The capacity in a communication network is restricted by the famous Shannon-Hartley theorem, which establishes a relationship between maximum achievable capacity, channel bandwidth, and signal-to-noise ratio of the channel. The state-of-the-art in pushing the achievable capacity close to the theoretical limit revolves around coming up with ever more efficient error correction algorithms combined with assigning the proper modulation and encoding scheme to match the conditions of the spectrum at any given point in time. In cable broadband networks, which operate under the DOCSIS protocol, a Profile Management Application (PMA) system uses telemetry collected from cable modems and cable modem termination systems (CMTSs) to dynamically assign DOCSIS profiles that constitute a combination of Forward Error Correction (FEC) configuration, a Quadrature Amplitude Modulation (QAM) level, and other protocol-based configurations.
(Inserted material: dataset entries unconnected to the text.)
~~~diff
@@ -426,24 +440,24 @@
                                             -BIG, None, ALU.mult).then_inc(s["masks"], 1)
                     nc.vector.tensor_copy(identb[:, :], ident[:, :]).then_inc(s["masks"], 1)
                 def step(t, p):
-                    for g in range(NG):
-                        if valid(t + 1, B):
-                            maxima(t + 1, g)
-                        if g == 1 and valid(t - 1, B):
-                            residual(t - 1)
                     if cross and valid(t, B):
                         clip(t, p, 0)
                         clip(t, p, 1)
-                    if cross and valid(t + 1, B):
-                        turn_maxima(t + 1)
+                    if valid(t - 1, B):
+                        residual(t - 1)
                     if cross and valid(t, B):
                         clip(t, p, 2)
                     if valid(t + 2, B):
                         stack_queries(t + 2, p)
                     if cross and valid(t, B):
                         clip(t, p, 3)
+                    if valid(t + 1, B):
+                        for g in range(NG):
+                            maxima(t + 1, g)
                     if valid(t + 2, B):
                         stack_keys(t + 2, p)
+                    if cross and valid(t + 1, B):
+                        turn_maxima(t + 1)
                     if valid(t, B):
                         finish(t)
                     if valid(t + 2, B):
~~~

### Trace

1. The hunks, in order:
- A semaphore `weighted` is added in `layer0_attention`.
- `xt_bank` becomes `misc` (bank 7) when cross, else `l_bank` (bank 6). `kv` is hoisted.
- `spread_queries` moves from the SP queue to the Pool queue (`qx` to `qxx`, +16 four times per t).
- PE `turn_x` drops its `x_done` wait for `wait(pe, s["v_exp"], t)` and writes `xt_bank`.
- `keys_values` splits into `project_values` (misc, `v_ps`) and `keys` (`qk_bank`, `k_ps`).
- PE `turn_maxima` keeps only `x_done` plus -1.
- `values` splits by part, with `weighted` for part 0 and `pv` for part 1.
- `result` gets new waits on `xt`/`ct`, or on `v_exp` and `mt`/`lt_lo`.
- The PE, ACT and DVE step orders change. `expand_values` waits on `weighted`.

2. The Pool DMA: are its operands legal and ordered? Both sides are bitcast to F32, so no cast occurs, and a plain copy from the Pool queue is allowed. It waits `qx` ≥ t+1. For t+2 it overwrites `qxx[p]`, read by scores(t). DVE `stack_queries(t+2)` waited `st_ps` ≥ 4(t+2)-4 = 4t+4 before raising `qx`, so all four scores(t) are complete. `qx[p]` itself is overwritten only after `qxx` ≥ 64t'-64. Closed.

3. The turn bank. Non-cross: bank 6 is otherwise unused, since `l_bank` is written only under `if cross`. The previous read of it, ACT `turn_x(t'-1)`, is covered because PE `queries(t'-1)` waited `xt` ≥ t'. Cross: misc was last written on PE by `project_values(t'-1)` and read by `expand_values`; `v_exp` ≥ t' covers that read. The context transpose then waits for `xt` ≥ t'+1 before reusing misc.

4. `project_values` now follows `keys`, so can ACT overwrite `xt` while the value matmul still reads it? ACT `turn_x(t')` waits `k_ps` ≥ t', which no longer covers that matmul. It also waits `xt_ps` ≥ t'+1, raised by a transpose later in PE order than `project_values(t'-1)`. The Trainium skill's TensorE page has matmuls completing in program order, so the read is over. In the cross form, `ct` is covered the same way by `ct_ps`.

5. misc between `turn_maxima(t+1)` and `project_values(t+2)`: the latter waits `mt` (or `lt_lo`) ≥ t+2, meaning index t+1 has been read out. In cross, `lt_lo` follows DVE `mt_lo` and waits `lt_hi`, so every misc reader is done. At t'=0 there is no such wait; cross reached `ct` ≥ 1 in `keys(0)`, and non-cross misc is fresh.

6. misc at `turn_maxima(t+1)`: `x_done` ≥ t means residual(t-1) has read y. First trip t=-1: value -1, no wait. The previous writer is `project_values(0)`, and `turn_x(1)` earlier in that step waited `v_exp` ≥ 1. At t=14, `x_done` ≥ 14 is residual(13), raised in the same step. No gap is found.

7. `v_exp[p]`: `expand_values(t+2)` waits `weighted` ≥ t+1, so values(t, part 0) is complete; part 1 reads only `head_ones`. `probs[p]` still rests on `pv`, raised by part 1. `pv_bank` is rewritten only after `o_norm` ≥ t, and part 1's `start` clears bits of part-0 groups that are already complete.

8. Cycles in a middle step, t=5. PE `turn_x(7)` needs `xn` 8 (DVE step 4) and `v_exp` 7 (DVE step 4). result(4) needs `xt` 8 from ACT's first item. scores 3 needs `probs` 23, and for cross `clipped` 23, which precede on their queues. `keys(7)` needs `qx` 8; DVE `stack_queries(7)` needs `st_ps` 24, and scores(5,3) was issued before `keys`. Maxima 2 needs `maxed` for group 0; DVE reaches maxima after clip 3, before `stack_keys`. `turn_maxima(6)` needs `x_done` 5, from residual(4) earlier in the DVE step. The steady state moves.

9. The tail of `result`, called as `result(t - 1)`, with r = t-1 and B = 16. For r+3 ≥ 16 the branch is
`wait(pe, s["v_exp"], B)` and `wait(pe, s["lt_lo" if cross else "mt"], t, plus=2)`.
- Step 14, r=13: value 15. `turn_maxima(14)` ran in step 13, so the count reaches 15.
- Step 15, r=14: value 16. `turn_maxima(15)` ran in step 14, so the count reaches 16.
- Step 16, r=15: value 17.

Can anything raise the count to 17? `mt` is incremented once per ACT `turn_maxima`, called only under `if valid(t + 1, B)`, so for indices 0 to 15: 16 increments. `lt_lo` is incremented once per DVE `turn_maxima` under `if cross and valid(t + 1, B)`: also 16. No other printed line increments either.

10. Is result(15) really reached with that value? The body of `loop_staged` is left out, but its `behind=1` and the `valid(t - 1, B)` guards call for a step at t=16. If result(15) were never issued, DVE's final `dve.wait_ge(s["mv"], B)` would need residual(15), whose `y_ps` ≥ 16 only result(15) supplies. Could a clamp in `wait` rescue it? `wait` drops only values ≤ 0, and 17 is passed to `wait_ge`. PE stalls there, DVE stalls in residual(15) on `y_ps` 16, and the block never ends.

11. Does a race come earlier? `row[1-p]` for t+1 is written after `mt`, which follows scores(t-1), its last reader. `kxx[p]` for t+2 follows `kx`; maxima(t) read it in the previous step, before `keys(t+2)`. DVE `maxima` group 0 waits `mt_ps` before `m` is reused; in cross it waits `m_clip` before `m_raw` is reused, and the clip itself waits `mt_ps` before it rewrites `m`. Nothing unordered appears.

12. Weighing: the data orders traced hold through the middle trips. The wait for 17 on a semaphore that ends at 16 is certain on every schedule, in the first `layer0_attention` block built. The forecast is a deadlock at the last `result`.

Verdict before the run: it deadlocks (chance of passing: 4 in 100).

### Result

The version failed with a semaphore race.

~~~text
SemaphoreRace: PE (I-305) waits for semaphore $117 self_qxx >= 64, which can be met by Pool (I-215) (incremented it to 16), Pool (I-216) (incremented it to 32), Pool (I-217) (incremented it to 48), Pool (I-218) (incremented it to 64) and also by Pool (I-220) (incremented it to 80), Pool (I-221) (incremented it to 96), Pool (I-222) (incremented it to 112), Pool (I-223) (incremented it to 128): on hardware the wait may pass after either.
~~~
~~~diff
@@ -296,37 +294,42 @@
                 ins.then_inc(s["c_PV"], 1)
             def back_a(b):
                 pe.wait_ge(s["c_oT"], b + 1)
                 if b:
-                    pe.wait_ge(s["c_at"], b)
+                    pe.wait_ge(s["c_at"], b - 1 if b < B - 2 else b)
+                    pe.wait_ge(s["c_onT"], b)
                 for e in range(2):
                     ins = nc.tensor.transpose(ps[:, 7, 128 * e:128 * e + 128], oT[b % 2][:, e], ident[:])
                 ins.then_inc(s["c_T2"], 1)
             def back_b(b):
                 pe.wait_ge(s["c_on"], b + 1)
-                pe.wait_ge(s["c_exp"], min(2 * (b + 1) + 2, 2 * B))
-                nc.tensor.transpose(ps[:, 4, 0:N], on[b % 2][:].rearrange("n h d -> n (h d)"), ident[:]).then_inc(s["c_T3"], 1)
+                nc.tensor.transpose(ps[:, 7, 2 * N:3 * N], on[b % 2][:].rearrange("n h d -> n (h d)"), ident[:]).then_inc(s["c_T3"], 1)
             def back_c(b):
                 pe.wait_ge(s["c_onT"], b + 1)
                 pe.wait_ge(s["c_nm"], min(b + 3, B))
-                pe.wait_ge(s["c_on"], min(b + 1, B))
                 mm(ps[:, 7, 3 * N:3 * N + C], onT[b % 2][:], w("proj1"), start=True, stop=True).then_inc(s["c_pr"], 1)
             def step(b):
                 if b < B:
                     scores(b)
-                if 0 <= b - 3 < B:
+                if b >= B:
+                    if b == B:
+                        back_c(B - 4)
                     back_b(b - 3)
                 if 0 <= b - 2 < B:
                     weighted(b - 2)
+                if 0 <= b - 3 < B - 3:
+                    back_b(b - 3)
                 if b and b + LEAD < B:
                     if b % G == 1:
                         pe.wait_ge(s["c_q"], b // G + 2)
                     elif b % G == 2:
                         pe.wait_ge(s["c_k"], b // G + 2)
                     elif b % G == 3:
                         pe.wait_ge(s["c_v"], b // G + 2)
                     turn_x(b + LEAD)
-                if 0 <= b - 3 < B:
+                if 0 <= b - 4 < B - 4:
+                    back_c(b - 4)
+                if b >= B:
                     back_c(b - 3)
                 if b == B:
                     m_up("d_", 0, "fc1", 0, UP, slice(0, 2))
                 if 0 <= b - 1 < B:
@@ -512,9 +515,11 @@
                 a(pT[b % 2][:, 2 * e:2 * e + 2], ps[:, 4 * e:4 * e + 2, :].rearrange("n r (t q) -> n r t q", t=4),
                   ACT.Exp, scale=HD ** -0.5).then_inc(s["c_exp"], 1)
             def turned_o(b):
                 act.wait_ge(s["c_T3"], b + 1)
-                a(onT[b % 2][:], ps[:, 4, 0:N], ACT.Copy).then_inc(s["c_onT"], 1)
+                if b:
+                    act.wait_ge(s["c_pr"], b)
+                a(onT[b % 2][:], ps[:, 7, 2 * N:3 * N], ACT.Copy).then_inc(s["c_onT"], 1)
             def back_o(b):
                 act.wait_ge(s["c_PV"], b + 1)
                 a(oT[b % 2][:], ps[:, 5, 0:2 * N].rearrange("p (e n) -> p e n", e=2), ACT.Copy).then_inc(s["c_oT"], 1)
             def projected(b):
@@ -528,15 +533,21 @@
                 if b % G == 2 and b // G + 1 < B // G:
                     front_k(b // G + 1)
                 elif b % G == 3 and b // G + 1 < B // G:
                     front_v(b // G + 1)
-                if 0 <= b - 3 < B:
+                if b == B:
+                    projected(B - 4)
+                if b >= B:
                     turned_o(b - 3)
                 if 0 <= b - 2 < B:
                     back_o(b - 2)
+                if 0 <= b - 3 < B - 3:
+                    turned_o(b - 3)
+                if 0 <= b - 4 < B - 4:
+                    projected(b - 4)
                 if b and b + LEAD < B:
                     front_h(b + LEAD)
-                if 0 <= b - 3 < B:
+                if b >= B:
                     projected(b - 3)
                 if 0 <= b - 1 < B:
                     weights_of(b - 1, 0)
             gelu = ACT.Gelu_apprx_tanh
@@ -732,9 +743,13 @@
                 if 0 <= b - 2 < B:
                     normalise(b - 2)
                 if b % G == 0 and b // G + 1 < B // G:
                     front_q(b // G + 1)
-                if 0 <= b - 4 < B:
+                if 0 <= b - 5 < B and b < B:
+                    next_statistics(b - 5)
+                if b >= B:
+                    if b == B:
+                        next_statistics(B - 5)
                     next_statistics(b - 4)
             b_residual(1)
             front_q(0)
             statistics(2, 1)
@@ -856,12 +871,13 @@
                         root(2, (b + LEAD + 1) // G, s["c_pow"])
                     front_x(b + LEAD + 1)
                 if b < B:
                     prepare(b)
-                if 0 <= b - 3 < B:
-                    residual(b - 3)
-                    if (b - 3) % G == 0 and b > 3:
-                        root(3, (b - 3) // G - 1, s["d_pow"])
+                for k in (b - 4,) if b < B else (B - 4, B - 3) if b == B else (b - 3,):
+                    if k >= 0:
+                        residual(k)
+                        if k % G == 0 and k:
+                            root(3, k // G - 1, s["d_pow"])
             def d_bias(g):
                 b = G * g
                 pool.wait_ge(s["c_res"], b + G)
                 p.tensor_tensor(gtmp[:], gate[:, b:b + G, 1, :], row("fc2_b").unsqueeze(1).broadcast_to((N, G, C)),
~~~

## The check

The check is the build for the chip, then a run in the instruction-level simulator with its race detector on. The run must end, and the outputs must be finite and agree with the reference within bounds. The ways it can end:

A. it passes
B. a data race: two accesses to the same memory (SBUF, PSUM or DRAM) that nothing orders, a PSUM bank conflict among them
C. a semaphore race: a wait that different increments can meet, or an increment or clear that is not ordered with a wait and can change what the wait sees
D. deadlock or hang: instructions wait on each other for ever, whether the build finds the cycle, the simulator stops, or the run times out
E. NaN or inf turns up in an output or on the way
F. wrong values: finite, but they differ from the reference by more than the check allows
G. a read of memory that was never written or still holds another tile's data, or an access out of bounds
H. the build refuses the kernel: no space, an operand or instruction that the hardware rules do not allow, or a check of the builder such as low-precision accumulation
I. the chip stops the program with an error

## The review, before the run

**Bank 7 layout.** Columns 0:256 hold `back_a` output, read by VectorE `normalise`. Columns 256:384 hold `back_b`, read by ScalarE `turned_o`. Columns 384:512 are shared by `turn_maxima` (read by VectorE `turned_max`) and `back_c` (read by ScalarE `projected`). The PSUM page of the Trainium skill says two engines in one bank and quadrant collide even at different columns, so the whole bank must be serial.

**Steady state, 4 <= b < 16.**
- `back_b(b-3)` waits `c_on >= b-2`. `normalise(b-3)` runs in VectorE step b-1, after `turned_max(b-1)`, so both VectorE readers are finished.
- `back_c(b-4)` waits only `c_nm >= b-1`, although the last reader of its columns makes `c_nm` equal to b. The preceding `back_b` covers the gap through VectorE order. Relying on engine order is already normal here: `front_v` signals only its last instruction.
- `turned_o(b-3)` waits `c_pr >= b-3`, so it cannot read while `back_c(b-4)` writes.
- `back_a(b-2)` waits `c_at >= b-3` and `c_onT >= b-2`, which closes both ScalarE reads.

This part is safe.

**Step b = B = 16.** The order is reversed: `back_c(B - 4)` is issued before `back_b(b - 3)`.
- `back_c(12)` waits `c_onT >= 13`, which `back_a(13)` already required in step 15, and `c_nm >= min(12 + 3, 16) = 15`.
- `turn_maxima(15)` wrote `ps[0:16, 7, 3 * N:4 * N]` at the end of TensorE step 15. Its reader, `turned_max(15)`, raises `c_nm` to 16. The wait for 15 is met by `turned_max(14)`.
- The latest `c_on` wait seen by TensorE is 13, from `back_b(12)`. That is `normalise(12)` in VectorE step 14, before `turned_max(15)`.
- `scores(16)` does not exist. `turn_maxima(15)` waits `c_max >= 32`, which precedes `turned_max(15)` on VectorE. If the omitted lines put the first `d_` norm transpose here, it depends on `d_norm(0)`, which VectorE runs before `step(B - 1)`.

The objective behind this dynamic assignment is twofold: maximizing capacity and keeping the uncorrectable error rate at a minimal level. The current PMA implementation, adopts a rule-based approach, where pre-defined thresholds govern the decisions for adjusting the profiles. This approach, while proven to be successful, limits opportunities to fully realize optimal DOCSIS configurations to bring system performance closer to the Shannon limit. Through a reinforcement learning (RL) implementation of PMA, it is possible to substitute the pre-defined rules for a system that learns to select the optimal configuration at each decision point, based on past outcomes and potential future rewards. In this paper, we focus on designing an RL-based PMA system to manage DOCSIS 3.0 upstream configurations.